Tatsächlich habe ich wohl bis Schottwien (dort mangels Alternative) und auch danach fast bis auf den Semmering die historische Poststraße benutzt. Inzwischen gibt es zu dieser eine Autobahn und auch eine Bundesstraße als Alternative, weniger steil, viele Tunnels. Und dann gibt es noch die Semmeringbahn, die inzwischen zum Weltkulturerbe zählt als erste normalspurige Gebirgsbahn Europas. Dieser Bahnstrecke und einem der Viadukte begegnete ich immer wieder mal im Laufe des Tages, und an ihrem höchsten Punkt, dem Bahnhof Semmering, habe ich Rast gemacht, und tapfer den Zug nach Mürzzuschlag ohne mich davonfahren lassen. Immerhin hatte es schon eine Stunde vor dem Gipfel aufgehört zu regnen.
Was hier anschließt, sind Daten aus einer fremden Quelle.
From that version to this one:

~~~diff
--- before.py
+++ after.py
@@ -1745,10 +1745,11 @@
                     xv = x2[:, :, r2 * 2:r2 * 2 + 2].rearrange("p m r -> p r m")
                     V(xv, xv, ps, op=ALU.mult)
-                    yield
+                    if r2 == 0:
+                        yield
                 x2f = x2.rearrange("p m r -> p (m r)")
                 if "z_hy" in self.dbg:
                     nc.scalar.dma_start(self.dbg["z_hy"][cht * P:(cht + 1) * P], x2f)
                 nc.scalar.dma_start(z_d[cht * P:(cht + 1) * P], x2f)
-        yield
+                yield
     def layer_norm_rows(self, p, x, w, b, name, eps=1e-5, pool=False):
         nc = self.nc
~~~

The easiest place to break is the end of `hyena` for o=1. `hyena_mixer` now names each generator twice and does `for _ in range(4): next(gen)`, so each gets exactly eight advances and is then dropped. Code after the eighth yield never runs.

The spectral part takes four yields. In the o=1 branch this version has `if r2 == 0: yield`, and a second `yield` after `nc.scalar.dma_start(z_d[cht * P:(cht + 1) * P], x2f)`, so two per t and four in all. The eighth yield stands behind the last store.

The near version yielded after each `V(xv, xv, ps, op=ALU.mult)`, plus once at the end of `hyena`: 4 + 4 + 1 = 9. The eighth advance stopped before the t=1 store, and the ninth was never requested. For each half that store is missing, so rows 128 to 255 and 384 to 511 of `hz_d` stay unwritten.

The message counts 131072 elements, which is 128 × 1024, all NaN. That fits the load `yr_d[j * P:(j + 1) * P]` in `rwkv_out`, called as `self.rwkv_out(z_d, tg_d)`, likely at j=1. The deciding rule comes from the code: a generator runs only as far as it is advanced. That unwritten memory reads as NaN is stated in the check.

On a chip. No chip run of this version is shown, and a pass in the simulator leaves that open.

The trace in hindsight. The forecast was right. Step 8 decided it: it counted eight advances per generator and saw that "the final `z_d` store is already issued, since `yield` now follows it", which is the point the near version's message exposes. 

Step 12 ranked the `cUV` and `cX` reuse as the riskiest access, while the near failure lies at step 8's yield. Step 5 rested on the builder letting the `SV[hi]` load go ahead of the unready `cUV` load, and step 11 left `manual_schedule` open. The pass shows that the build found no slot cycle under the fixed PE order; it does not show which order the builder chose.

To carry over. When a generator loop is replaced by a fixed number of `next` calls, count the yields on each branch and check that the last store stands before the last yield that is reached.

Die schöne Landschaft, die Seume beschreibt, blieb mir jedoch weitgehend verborgen hinter Nebelschwaden und Regenwolken. Oben auf dem Pass erinnert ein Denkmal an den Bau der ersten Passstraße im Jahre 1728. Es dürfte wenig Zweifel geben, dass Seume diese Straße nahm, deren genauer Verlauf mir aber zu ergründen nicht möglich war. Gleichwohl war ich sicher, ab und zu auf dieser Straße oder der überbauten Trasse gegangen zu sein.

Der Abstieg vom Pass war dann geprägt vom Lärm der Autobahn, wenn diese aus dem Tunnel hervorkam. Ich ging am Rand der nicht zu stark befahrenen Bundesstraße und vermied die von Komoot vorgeschlagenen erbaulichen Verlängerungen. Das war vermutlich auch gut so, denn ich musste feststellen, dass große Teile des Gebietes neben der Straße komplett abgesperrt sind. Es wird nämlich der Semmering-Basistunnel gebaut und an einer der großen Baustellen mit einer riesigen Schutthalde geförderten Gesteins kam ich vorbei. Noch Kilometer später war die Straße mit grauem Staub eingefärbt von den LKWs, die den Abraum wegfahren.
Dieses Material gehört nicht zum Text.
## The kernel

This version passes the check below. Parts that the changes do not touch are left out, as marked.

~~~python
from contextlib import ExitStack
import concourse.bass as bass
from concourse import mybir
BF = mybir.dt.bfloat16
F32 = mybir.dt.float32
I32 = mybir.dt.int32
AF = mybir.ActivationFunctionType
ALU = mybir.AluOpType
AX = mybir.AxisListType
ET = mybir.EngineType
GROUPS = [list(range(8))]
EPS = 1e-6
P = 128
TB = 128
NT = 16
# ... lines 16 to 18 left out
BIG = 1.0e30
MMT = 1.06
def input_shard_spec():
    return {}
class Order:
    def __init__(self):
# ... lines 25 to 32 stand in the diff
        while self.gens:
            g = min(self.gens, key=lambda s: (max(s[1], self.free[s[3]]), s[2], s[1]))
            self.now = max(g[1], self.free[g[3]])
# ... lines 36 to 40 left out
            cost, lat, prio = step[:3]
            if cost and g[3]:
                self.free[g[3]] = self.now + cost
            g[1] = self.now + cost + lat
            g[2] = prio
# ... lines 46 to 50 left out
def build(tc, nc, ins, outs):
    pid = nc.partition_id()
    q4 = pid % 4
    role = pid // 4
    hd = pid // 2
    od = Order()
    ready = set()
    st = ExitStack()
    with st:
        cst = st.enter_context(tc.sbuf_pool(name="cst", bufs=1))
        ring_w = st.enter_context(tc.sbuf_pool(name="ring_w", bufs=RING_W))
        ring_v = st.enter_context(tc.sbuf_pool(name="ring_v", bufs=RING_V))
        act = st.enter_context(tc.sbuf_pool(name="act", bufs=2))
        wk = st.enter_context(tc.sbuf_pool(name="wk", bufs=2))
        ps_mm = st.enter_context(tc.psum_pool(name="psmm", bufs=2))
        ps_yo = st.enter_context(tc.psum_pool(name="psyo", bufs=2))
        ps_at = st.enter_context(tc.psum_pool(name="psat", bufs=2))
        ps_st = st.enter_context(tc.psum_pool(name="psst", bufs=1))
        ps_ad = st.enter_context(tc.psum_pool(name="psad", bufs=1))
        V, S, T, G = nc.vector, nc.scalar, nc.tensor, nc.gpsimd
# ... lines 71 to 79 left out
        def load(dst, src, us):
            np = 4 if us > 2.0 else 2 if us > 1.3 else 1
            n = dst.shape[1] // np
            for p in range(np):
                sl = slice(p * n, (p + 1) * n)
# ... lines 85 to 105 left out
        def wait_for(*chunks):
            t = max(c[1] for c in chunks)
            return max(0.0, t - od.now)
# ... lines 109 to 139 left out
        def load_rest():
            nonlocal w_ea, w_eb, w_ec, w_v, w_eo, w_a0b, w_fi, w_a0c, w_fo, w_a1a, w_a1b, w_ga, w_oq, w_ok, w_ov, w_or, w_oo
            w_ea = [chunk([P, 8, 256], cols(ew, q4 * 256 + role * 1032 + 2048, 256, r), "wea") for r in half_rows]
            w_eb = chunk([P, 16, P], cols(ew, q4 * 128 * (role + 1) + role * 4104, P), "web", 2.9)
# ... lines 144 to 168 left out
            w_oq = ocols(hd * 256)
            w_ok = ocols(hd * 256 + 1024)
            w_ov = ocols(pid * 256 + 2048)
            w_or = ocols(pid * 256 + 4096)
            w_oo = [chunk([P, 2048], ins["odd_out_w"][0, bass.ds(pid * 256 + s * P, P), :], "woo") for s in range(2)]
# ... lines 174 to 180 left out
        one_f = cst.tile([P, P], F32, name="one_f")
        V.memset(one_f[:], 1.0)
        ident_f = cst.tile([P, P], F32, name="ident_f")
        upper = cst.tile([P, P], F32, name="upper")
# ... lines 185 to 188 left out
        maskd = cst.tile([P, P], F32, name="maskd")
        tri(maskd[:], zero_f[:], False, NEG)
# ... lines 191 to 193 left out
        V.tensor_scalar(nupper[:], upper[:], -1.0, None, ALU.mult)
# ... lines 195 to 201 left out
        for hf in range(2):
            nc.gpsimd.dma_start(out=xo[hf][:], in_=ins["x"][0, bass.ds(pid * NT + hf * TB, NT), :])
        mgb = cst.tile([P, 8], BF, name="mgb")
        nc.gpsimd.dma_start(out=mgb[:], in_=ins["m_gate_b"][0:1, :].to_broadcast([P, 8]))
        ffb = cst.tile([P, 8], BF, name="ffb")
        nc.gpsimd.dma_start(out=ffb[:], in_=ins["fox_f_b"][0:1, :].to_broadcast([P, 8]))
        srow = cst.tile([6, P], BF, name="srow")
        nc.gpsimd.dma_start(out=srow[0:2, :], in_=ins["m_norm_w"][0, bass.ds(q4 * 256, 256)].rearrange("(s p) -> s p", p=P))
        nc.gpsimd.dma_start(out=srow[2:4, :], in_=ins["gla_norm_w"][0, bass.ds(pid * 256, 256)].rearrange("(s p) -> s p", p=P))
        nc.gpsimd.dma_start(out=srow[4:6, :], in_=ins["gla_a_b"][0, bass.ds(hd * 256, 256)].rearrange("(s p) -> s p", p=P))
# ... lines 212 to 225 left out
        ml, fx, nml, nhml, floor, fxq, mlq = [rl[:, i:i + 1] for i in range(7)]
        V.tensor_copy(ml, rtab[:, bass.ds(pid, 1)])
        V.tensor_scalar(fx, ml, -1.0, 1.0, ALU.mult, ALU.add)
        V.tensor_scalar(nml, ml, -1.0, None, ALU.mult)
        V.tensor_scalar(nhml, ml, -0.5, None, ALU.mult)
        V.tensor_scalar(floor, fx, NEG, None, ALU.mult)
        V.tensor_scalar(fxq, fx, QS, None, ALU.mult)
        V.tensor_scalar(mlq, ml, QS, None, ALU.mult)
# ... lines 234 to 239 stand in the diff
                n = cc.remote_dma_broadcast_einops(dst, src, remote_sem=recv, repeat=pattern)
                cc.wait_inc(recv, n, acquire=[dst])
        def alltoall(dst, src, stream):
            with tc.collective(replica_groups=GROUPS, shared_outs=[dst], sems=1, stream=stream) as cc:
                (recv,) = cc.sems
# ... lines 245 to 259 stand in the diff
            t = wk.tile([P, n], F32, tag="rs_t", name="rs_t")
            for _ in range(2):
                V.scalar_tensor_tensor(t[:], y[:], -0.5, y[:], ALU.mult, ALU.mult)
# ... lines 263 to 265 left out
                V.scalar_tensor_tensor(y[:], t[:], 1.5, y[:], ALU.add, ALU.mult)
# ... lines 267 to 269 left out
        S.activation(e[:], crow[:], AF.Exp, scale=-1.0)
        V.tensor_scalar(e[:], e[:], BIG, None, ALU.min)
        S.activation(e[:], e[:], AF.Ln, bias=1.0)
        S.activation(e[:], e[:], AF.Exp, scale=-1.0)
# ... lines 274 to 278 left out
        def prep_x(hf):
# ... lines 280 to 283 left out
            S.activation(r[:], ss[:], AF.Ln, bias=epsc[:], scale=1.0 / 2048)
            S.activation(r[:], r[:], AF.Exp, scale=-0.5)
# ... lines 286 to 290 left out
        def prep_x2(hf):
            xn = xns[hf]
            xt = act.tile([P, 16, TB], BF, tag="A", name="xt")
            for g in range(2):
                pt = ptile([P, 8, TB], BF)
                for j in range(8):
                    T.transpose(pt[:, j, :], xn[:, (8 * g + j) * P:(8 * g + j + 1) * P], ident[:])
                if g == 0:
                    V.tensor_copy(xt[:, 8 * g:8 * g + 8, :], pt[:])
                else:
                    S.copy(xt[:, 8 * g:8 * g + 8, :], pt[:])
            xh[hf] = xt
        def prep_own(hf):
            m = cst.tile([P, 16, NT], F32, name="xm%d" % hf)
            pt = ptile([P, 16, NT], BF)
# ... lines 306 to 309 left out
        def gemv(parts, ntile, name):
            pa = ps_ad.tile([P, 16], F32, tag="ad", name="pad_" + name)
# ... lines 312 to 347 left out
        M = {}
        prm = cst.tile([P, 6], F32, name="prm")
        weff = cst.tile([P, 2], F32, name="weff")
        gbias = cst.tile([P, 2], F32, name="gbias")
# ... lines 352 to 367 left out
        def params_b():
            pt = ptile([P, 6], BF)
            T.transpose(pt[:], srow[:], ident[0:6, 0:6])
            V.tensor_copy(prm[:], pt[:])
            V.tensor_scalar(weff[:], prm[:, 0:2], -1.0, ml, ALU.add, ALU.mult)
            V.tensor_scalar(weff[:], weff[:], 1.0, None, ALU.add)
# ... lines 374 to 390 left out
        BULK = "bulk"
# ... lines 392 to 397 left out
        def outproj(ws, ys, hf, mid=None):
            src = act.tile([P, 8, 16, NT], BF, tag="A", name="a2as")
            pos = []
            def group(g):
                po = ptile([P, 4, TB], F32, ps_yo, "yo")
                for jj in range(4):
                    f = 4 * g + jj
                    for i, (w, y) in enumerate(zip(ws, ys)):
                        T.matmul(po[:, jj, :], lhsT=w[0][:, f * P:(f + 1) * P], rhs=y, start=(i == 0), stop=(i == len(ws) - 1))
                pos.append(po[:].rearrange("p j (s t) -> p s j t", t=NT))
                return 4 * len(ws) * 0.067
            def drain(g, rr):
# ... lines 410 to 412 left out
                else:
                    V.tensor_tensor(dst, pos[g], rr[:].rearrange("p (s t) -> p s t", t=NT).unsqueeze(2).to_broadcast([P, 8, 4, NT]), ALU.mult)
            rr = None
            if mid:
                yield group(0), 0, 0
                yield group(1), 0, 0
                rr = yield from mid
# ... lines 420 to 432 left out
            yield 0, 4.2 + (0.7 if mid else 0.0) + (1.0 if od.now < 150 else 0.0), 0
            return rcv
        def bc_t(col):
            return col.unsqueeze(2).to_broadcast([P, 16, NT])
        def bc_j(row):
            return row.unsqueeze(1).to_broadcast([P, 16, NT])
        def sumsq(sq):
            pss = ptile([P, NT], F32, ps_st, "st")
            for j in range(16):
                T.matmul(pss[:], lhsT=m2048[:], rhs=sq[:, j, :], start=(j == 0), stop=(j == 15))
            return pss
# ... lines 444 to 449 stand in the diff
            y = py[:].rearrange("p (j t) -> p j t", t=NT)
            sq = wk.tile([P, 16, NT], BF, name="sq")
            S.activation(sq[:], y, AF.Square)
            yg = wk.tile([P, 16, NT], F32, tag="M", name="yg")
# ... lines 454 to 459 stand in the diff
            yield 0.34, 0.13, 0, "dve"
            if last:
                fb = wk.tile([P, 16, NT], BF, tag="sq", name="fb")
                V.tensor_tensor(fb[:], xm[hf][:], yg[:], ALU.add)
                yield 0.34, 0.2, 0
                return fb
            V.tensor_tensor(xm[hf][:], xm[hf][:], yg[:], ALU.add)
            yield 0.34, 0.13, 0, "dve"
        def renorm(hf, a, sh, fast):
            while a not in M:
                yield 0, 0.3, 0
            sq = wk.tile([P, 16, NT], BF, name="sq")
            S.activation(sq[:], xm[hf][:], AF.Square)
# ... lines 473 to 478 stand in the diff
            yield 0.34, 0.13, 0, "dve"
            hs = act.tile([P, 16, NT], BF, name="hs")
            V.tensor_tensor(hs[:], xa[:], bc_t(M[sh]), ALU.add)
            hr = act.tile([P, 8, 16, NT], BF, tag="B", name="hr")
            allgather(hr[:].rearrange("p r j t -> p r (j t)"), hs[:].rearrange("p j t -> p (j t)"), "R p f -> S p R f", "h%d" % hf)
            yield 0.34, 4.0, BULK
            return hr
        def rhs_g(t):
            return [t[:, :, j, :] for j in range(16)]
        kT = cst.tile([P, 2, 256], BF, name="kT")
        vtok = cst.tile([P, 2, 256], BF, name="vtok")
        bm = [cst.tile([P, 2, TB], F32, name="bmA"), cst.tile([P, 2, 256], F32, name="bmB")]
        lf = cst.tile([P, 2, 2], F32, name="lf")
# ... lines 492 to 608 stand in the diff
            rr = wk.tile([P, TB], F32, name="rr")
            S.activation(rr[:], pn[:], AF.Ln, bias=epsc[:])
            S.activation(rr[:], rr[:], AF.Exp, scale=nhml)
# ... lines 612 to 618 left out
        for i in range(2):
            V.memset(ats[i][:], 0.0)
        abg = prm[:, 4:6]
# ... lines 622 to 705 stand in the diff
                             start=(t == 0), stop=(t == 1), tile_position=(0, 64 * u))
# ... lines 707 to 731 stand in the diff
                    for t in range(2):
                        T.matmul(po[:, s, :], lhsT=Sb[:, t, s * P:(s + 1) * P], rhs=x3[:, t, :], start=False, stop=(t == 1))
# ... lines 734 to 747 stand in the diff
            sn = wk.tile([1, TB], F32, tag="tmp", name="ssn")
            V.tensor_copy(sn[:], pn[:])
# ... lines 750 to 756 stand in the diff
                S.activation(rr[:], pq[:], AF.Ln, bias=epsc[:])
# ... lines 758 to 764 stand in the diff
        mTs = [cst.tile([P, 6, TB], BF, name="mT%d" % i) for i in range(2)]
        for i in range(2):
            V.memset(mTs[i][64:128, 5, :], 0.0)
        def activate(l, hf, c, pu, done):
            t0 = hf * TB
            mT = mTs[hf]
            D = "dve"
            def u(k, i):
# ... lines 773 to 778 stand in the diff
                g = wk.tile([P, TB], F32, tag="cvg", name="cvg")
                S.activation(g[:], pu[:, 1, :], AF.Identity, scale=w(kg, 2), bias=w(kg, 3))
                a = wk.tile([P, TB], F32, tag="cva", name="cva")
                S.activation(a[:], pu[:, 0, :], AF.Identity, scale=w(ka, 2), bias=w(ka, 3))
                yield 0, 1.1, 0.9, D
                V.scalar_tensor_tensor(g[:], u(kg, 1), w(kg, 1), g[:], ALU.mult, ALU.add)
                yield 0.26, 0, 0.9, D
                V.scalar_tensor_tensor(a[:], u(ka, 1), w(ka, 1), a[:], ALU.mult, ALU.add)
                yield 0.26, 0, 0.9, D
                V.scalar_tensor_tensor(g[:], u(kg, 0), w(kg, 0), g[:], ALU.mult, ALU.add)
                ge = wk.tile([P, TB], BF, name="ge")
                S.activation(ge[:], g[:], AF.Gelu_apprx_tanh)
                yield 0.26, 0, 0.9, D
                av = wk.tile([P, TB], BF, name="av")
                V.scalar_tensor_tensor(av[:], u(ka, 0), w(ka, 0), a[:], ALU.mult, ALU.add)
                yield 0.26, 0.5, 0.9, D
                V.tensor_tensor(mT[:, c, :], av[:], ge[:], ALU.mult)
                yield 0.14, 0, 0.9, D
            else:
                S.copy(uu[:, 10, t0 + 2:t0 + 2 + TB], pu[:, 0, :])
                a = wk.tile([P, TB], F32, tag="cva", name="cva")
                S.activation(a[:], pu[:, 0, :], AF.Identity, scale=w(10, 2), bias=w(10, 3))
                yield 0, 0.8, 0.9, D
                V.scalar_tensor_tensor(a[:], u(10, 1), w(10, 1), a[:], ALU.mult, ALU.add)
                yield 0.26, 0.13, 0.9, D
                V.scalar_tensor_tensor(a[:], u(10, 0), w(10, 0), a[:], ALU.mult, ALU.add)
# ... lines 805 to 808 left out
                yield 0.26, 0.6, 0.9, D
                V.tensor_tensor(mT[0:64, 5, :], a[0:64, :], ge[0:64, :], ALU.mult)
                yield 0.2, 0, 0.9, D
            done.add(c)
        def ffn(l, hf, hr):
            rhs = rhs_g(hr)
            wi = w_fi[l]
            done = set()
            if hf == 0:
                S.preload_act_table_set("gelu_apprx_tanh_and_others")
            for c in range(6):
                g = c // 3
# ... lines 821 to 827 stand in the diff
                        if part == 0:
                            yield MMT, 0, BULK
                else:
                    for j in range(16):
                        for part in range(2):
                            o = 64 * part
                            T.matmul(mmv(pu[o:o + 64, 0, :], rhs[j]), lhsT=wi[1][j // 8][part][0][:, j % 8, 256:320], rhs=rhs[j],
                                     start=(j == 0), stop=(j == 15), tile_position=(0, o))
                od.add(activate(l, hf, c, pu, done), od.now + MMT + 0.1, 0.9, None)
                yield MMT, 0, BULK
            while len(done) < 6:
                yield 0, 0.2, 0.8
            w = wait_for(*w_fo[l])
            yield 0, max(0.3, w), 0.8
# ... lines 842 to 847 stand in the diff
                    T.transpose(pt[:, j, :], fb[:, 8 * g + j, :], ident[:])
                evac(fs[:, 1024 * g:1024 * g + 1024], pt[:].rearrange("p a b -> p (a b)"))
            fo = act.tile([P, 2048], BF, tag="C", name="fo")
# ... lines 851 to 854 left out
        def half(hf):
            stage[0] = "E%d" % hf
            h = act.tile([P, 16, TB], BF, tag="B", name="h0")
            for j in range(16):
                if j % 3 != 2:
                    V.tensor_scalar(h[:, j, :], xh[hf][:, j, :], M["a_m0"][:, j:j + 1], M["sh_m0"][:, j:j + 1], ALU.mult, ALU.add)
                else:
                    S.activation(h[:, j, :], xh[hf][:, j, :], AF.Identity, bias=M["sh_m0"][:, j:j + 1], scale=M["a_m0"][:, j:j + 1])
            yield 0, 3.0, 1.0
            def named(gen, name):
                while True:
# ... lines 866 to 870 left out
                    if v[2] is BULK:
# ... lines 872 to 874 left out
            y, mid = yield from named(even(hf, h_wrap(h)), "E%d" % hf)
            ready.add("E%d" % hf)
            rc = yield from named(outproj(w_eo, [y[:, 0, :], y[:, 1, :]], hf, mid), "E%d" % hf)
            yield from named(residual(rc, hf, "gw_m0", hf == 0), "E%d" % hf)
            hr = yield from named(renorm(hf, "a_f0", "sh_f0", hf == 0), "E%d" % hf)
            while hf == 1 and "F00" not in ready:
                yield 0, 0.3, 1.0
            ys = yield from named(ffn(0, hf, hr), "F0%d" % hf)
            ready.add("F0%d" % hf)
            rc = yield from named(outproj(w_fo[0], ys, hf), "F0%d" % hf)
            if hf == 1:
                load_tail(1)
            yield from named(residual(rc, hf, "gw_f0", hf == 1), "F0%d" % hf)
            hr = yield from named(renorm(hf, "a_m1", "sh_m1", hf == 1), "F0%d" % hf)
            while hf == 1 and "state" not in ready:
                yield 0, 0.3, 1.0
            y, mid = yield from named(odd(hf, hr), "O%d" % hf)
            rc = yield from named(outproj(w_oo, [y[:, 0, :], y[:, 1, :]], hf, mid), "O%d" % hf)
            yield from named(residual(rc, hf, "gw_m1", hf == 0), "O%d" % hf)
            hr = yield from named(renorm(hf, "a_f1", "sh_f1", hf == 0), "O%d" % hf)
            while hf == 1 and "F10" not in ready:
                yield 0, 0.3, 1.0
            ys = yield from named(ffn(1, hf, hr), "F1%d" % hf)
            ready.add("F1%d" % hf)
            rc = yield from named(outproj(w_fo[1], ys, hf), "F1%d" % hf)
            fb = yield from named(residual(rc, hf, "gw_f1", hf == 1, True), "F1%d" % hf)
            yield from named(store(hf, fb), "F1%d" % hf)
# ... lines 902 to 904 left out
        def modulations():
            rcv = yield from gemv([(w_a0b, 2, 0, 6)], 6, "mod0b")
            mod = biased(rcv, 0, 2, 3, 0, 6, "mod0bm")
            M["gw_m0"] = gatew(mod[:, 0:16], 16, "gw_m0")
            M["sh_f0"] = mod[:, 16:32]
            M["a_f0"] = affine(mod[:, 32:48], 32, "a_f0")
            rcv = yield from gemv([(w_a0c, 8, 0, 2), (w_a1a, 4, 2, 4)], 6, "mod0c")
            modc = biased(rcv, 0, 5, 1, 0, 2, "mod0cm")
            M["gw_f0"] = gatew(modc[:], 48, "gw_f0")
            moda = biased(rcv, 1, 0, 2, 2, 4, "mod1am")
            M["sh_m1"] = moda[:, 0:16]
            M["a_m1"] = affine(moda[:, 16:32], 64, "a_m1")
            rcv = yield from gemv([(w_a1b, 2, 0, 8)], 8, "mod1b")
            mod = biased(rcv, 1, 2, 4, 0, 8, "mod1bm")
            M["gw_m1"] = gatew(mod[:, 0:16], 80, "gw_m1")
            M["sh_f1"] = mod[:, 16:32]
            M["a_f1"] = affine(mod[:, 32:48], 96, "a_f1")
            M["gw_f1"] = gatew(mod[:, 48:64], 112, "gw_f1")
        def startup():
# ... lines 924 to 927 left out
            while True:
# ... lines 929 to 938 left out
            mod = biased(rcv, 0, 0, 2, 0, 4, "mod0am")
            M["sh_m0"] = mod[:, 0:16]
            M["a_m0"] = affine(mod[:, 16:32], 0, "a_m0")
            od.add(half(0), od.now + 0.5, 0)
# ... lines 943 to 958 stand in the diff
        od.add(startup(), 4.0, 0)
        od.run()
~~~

Dieser neue Eisenbahntunnel soll die jetzt noch vorhandenen großen Steigungen der Bahnlinie vermeiden. Bei Güterzügen sieht man regelmäßig zwei Lokomotiven vorgespannt, was gewiss zu Problemen führt, wenn die z.B. vor und hinter dem Pass an- und abgekoppelt werden müssen.

Am Ortseingang von Mürzzuschlag fand ich auch noch einen der Kanäle zum Bereitstellen von Wasserkraft. Seume lobte die damalige Industrie. Der Kanal endete in imposanter Höhe auf einem Betontrog vor einem gar nicht so alten Fabrikgebäude.
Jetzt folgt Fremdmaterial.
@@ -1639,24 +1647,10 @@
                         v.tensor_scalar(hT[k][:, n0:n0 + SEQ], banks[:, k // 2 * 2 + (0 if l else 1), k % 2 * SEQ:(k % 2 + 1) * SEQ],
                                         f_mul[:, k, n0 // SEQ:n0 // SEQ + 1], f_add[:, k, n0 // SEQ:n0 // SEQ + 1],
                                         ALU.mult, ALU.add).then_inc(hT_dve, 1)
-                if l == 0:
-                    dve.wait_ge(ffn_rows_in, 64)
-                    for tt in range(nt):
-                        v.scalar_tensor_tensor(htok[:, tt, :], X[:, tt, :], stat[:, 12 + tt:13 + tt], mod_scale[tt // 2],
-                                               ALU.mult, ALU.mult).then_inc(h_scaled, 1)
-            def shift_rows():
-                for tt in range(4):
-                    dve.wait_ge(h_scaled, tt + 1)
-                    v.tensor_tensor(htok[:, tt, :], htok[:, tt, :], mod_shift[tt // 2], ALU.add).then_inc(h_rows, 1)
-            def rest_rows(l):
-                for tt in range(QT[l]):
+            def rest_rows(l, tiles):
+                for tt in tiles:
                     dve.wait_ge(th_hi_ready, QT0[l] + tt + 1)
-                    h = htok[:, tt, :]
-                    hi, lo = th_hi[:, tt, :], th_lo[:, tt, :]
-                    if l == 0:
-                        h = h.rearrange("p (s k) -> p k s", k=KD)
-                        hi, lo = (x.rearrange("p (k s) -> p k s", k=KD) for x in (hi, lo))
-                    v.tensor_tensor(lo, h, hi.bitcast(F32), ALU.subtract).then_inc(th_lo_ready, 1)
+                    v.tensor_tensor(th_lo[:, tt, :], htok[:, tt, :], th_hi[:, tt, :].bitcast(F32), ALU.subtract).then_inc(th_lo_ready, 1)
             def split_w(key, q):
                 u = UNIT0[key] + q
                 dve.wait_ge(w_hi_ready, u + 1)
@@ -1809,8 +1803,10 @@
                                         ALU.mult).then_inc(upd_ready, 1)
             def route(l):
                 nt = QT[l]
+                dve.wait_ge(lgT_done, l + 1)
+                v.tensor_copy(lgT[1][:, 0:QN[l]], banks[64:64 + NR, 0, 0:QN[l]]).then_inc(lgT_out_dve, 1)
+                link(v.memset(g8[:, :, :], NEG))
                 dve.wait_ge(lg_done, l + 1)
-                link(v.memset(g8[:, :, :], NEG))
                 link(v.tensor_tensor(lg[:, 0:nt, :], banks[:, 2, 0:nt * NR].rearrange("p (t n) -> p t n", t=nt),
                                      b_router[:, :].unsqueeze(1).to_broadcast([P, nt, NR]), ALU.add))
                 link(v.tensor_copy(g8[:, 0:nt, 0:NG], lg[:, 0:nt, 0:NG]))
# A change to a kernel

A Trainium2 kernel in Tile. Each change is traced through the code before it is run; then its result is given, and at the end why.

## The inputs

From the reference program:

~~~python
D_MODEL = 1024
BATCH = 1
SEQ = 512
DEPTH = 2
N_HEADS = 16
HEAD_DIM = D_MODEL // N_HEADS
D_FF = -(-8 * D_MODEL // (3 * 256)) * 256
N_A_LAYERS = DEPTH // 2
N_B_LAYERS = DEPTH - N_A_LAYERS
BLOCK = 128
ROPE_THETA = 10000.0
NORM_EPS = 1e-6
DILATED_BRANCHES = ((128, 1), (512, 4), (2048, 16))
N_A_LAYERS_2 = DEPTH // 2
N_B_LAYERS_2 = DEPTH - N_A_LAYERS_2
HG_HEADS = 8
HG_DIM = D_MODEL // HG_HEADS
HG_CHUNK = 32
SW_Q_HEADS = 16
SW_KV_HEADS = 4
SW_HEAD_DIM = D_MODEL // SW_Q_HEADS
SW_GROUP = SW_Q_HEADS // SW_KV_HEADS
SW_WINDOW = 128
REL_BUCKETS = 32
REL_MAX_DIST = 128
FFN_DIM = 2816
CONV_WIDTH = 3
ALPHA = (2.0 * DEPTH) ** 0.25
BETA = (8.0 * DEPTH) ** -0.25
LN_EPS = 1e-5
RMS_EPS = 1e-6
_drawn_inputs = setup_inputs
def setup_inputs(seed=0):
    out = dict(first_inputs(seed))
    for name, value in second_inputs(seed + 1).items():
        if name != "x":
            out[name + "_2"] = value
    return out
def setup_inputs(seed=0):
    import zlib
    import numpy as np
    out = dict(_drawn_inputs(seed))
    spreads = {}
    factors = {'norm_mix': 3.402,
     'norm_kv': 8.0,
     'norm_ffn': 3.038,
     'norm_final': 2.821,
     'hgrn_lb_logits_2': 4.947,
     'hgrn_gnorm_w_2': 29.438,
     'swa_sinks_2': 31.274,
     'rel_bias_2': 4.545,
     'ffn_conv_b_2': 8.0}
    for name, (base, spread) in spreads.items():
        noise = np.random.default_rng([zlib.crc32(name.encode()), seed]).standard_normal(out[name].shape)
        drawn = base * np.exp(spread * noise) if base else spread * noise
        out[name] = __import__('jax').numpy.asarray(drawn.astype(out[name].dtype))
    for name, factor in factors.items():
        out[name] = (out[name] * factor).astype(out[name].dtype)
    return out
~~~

Aufstieg zum Semmeringpass kurz vor Schottwien. Hinter der Kruve könnte das Haus gestanden haben, in dem Seume übernachtete.

Tag 29 Von Gloggnitz nach Mürzzuschlag über den Semmering-Pass

29. September 2022, 27 km bis km 746,8

Motivierender Blick aus dem Hotelfenster am Morgen

Die alte Passtraße ist wenig befahren und einigermaßen romantisch. Hier wird Seume definitiv langgegangen sein.